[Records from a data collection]
· · · · · · ·
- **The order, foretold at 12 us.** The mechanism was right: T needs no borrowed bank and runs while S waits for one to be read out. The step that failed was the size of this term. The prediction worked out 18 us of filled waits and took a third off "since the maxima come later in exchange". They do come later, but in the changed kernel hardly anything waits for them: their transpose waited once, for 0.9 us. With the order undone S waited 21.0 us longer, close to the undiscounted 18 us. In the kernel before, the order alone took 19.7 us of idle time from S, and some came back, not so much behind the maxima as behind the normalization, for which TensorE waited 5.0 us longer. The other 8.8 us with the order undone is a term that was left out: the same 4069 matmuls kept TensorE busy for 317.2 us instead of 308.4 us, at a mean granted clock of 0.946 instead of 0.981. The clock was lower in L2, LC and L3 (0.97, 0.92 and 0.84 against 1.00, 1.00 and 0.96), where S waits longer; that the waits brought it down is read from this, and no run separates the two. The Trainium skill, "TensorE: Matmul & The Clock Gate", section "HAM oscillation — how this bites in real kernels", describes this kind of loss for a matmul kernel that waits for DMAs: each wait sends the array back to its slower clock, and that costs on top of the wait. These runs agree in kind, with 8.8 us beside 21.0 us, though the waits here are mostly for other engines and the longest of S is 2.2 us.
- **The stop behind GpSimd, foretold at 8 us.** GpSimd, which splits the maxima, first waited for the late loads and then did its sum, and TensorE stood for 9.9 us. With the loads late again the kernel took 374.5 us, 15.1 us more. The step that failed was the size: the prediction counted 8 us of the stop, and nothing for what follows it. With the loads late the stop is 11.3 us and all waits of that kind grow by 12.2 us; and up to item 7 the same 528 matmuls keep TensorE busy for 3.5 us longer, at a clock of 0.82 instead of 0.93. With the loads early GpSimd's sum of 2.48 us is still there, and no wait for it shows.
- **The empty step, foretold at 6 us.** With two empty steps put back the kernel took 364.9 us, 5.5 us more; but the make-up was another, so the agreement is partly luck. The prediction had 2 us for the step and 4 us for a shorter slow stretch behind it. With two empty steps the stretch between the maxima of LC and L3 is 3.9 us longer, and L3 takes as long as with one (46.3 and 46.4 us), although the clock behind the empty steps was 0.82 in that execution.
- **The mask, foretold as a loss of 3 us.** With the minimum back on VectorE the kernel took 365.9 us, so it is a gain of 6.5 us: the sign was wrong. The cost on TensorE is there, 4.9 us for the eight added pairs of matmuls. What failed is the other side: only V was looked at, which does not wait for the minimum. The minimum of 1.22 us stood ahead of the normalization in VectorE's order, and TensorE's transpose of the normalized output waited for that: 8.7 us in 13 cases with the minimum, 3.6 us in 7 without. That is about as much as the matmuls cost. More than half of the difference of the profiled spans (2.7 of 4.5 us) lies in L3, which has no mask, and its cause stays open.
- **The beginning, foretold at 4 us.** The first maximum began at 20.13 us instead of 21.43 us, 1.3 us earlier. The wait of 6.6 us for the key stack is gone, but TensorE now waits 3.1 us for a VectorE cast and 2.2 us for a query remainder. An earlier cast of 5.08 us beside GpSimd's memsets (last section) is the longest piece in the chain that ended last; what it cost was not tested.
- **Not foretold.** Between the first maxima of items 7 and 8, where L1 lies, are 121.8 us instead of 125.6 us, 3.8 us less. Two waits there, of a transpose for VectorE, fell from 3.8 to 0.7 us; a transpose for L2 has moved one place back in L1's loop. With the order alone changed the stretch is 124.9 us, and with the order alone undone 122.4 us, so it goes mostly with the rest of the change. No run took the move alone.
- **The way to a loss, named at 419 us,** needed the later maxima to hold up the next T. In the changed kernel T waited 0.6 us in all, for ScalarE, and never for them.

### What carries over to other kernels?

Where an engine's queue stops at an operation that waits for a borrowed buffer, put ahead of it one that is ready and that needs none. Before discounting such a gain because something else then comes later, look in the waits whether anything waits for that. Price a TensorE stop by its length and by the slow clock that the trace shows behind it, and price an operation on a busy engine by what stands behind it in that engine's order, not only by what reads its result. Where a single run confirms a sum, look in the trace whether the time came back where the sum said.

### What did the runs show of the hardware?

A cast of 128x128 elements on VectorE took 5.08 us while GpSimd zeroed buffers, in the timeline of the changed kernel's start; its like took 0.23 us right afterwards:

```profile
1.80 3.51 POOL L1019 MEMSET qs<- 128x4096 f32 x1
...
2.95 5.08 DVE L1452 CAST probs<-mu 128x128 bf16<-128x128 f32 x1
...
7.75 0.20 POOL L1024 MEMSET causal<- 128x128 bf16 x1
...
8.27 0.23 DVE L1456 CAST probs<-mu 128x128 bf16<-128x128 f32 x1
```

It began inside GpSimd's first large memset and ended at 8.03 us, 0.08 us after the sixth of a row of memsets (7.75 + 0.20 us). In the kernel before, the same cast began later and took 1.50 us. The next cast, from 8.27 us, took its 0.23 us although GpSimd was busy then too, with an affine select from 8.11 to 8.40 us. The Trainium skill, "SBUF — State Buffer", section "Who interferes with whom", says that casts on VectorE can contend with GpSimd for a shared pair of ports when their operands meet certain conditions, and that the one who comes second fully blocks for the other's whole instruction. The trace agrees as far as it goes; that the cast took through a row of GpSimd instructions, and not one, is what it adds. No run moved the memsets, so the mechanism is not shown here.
· · · · · · ·
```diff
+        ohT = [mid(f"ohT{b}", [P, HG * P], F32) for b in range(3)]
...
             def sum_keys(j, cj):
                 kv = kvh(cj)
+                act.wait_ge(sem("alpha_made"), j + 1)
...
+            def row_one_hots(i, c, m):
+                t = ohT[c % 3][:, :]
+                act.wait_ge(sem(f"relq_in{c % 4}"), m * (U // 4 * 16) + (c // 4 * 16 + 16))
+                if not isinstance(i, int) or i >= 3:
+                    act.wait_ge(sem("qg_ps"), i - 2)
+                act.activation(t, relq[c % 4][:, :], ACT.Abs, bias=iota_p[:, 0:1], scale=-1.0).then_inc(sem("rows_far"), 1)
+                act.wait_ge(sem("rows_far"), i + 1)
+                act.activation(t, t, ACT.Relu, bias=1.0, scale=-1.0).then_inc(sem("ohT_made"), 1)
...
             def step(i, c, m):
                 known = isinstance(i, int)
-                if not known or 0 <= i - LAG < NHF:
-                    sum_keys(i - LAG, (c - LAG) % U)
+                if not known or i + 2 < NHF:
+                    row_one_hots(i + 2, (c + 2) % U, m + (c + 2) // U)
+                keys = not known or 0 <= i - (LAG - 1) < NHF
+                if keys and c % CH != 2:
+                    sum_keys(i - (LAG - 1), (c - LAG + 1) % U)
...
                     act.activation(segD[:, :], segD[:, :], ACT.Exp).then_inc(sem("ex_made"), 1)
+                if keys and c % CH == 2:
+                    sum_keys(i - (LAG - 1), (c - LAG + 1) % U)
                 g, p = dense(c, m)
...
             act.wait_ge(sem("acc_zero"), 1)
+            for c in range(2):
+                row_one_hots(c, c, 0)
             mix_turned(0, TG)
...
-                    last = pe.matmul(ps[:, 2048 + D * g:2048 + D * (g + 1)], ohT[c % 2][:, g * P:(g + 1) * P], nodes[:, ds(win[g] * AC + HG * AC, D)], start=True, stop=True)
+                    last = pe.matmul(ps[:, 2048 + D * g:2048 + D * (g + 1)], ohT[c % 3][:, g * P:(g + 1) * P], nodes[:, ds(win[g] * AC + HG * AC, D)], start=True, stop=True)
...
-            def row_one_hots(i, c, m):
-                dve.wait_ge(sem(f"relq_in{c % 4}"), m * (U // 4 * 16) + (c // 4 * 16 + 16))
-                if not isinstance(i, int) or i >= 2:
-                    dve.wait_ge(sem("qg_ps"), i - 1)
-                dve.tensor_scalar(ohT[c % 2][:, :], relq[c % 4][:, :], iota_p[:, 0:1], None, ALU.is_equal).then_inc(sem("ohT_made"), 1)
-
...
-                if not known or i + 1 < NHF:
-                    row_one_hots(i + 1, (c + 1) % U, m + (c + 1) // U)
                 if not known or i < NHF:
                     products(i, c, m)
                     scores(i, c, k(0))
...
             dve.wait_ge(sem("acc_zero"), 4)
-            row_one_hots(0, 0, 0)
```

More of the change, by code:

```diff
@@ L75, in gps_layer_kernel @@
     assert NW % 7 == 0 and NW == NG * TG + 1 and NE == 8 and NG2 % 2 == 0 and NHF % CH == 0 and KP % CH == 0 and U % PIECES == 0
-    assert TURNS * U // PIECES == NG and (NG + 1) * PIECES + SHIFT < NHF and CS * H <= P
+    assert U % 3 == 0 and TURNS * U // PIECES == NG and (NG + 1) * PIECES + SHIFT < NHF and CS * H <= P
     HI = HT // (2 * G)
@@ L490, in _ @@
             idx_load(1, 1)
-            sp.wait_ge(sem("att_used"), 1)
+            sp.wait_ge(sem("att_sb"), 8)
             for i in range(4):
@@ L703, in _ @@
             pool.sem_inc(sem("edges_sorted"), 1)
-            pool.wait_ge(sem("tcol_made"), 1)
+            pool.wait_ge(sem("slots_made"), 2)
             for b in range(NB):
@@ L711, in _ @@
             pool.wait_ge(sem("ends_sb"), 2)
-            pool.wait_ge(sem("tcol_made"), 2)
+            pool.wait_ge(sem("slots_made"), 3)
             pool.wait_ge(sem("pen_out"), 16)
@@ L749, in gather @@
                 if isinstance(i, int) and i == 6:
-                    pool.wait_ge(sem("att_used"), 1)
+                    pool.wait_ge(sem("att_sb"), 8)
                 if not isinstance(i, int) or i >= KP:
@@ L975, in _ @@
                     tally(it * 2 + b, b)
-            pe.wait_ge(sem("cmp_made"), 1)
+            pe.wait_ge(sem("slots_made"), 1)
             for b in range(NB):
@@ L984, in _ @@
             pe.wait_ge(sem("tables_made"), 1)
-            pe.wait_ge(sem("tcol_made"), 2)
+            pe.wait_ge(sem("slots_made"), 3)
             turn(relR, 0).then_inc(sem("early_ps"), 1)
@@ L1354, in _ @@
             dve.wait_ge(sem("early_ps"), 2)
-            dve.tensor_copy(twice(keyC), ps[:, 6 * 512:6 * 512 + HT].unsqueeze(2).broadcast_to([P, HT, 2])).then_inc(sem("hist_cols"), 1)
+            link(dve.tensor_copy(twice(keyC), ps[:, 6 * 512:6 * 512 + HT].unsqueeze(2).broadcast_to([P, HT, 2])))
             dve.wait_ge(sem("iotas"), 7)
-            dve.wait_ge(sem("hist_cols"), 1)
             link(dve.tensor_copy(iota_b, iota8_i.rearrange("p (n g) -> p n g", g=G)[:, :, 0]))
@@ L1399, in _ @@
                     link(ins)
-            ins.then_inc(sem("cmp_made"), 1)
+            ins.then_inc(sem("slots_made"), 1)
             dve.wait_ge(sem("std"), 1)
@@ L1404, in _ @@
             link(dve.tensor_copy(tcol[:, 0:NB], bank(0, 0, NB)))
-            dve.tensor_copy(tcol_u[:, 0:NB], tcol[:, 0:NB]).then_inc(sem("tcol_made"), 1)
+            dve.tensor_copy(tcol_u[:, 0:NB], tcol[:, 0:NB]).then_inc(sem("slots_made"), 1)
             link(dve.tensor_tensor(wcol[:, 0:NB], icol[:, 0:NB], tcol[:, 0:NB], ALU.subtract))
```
· · · · · · ·
:: Task to carry out ::
Among the lines above, show every one that contains the string "unsqueeze".

:: Written answer ::
-            dve.tensor_copy(twice(keyC), ps[:, 6 * 512:6 * 512 + HT].unsqueeze(2).broadcast_to([P, HT, 2])).then_inc(sem("hist_cols"), 1)
+            link(dve.tensor_copy(twice(keyC), ps[:, 6 * 512:6 * 512 + HT].unsqueeze(2).broadcast_to([P, HT, 2])))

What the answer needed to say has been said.